L’avv. Bignotti ha ripreso quest’ultimo argomento, dicendo la direttiva introduce l’obbligo di informazione sulla remunerazione, ma già l’Art. 131 del Codice delle Assicurazioni – come modificato dalla Legge Bersani – ha introdotto il principio per la Rc auto, ed analoga misura ha introdotto l’ Isvap con il Regolamento 35 per le polizze connesse con mutui. La trasparenza  dei costi si è rivelata, però, quasi sostanzialmente inefficace; in sostanza la comunicazione obbligatoria non comporta benefici.

L’esperienza  italiana non è stata tenuta in gran conto dall’indagine della commissione in 14 paesi e dimostra che il Mercato Unico è tutt’altro che integrato.

In Europa sta acquisendo sempre più importanza l’onorario quale forma di remunerazione non compresa nel premio; in Finlandia e Danimarca, ad esempio, l’intermediario percepisce direttamente dal cliente un onorario per le proprie prestazioni. Nel Regno Unito, nei rami diversi dal vita, tale onorario non si sostituisce alla provvigione pagata dall’impresa, ma vi si aggiunge perché una serie di servizi viene fatta pagare a parte dall intermediario.
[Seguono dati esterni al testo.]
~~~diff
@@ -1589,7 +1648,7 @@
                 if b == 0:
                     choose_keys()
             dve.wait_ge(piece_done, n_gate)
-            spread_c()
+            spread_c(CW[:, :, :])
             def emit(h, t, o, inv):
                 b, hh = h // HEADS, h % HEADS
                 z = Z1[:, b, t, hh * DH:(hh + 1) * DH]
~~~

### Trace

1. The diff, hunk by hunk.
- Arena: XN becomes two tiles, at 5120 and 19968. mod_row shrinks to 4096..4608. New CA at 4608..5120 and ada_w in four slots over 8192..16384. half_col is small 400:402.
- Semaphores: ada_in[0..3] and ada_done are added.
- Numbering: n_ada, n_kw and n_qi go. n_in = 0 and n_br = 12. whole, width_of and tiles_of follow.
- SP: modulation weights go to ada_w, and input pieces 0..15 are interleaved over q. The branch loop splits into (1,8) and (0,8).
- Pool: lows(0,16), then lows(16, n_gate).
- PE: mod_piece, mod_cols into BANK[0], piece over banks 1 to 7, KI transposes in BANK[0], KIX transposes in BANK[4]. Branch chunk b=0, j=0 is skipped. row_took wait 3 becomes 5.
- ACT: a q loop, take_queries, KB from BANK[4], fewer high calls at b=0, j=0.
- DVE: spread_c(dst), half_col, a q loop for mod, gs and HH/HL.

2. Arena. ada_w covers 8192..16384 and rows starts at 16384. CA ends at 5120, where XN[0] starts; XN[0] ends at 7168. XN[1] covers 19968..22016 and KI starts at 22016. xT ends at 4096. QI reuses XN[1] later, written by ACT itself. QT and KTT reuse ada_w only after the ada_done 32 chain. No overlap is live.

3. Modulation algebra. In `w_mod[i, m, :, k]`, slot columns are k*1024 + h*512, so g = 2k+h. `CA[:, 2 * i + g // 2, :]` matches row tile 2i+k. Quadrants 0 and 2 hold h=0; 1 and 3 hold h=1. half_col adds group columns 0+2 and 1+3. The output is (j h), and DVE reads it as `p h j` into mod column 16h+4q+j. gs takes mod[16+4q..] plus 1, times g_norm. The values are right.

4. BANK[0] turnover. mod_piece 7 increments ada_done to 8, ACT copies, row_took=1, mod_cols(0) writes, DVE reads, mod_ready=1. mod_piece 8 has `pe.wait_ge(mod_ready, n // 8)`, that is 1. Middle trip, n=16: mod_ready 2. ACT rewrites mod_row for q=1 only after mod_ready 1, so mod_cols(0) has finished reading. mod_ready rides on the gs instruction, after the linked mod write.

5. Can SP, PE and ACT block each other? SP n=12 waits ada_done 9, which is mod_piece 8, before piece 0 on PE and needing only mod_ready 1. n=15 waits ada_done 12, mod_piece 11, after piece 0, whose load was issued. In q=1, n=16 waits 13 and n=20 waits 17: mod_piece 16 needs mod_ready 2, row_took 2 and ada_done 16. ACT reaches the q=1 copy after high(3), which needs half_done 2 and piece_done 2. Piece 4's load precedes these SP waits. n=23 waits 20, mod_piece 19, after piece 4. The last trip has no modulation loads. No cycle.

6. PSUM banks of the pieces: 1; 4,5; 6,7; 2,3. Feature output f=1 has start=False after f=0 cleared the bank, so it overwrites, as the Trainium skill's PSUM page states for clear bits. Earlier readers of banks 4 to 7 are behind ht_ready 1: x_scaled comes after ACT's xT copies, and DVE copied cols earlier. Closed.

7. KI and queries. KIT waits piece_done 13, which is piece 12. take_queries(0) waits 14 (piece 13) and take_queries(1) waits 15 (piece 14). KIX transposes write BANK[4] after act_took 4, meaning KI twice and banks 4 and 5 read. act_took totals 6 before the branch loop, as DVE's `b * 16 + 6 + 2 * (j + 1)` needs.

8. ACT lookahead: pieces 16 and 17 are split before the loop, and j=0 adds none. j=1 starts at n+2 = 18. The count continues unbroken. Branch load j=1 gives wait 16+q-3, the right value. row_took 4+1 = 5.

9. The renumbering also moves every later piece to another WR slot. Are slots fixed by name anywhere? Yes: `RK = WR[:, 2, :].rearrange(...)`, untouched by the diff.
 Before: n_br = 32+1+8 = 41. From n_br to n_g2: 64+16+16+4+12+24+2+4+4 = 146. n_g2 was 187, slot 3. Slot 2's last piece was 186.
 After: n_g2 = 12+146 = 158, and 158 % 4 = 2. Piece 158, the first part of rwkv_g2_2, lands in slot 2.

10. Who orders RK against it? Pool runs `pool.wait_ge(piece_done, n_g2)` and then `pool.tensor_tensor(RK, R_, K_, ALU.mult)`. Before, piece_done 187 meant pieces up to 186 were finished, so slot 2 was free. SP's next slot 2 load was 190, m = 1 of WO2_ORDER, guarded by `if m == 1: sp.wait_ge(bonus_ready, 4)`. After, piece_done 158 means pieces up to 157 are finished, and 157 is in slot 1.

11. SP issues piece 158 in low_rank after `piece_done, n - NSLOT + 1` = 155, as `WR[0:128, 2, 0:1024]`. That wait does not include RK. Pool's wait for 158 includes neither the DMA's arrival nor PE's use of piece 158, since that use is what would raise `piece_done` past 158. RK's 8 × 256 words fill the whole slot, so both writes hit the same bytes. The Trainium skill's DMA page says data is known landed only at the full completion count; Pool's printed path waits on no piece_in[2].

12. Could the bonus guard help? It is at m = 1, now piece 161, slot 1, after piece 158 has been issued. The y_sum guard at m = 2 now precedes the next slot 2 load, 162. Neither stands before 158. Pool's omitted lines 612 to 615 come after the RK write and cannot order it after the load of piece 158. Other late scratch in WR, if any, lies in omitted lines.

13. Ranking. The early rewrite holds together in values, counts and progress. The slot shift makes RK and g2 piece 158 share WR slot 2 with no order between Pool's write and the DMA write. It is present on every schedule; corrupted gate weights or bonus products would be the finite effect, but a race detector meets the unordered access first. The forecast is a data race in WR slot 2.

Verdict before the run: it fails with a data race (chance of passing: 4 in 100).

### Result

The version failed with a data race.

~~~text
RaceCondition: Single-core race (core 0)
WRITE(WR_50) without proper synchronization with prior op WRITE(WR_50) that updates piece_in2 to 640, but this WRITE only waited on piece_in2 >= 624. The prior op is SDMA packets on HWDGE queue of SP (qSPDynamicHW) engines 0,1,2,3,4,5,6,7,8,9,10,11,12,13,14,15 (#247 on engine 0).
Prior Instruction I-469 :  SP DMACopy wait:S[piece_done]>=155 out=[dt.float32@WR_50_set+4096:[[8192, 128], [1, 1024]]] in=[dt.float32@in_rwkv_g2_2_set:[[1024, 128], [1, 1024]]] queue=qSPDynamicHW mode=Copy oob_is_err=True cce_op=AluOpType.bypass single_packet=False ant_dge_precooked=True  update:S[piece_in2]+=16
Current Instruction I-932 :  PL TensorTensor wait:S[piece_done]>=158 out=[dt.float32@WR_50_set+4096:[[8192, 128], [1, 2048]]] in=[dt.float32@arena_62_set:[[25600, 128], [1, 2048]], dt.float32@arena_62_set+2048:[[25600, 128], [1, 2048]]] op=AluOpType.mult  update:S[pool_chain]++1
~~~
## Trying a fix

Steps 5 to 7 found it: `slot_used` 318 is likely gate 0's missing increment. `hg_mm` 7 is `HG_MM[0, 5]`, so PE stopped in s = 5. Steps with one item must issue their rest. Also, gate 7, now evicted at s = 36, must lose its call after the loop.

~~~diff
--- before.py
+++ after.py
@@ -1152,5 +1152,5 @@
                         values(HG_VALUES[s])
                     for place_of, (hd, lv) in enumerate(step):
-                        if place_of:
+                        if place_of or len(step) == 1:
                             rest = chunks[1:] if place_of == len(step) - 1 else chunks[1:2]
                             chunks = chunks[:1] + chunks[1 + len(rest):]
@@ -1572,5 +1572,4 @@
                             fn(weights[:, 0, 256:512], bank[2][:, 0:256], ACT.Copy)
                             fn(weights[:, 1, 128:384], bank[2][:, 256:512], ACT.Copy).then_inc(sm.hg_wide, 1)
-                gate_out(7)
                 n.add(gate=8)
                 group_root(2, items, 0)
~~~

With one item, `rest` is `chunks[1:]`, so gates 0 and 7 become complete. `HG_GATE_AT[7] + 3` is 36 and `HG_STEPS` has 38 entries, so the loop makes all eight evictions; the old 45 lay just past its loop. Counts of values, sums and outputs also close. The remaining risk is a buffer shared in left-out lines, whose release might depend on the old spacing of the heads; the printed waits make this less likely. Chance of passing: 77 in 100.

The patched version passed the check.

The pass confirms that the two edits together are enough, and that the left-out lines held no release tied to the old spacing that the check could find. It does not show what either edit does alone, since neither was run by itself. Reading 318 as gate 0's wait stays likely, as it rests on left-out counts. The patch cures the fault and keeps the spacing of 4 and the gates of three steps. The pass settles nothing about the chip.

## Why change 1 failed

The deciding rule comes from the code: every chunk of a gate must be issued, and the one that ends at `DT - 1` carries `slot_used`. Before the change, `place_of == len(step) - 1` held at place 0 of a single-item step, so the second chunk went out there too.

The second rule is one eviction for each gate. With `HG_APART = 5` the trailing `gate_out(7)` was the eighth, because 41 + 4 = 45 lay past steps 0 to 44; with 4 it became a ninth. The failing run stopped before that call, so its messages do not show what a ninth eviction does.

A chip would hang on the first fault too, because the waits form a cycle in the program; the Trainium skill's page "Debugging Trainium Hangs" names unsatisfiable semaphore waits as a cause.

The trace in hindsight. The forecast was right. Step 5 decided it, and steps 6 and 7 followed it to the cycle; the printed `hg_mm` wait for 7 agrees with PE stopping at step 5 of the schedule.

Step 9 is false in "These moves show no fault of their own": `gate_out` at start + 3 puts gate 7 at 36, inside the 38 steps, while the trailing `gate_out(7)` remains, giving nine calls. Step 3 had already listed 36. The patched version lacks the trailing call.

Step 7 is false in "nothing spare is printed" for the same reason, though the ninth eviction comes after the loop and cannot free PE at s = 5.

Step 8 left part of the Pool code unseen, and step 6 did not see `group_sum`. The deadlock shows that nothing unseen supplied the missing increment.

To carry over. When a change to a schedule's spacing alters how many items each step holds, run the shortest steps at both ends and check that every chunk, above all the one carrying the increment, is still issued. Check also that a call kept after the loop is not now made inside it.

Esistono poi le “contingent commissions“, che sono compensi condizionati al raggiungimento di obiettivi di sviluppo o parametrati a diversi profili di rendimento.

In Italia, quest’ultimo tipo di remunerazione è vietata ai broker, e sia l’Ivass sia il Consiglio di Stato, sancendo il principio di imparzialità, hanno riconosciuto il divieto per il broker di essere in qualsiasi modo cointeressato. Il giudice Luberti – magistrato della Corte dei Conti – si è poi soffermato sugli aspetti più strettamente pubblicisti, sottolineando la finalità della Direttiva, che intende instaurare un principio di vigilanza europea sui mercati finanziari e disciplinare le attività regolamentari degli stati membri nell’espletamento di un’attività sovranazionale rigida.

Nella seconda parte una vivace discussione moderata da Fausto Panzeri, ha visto protagonisti Vittorio Verdone di ANIA, Paolo Iurasek di Unapass, Luigi Viganotti di Acb, Andrea Scagliarini di Aiba, Jean Francois Mossino di Bipar, Roberto Soldati di Sna, Vincenzo Cirasola di Anapa e Filippo Gariglio di Uea.

Gli atti del convegno saranno pubblicati, come di consueto, per i tipi della editrice Giuffrè.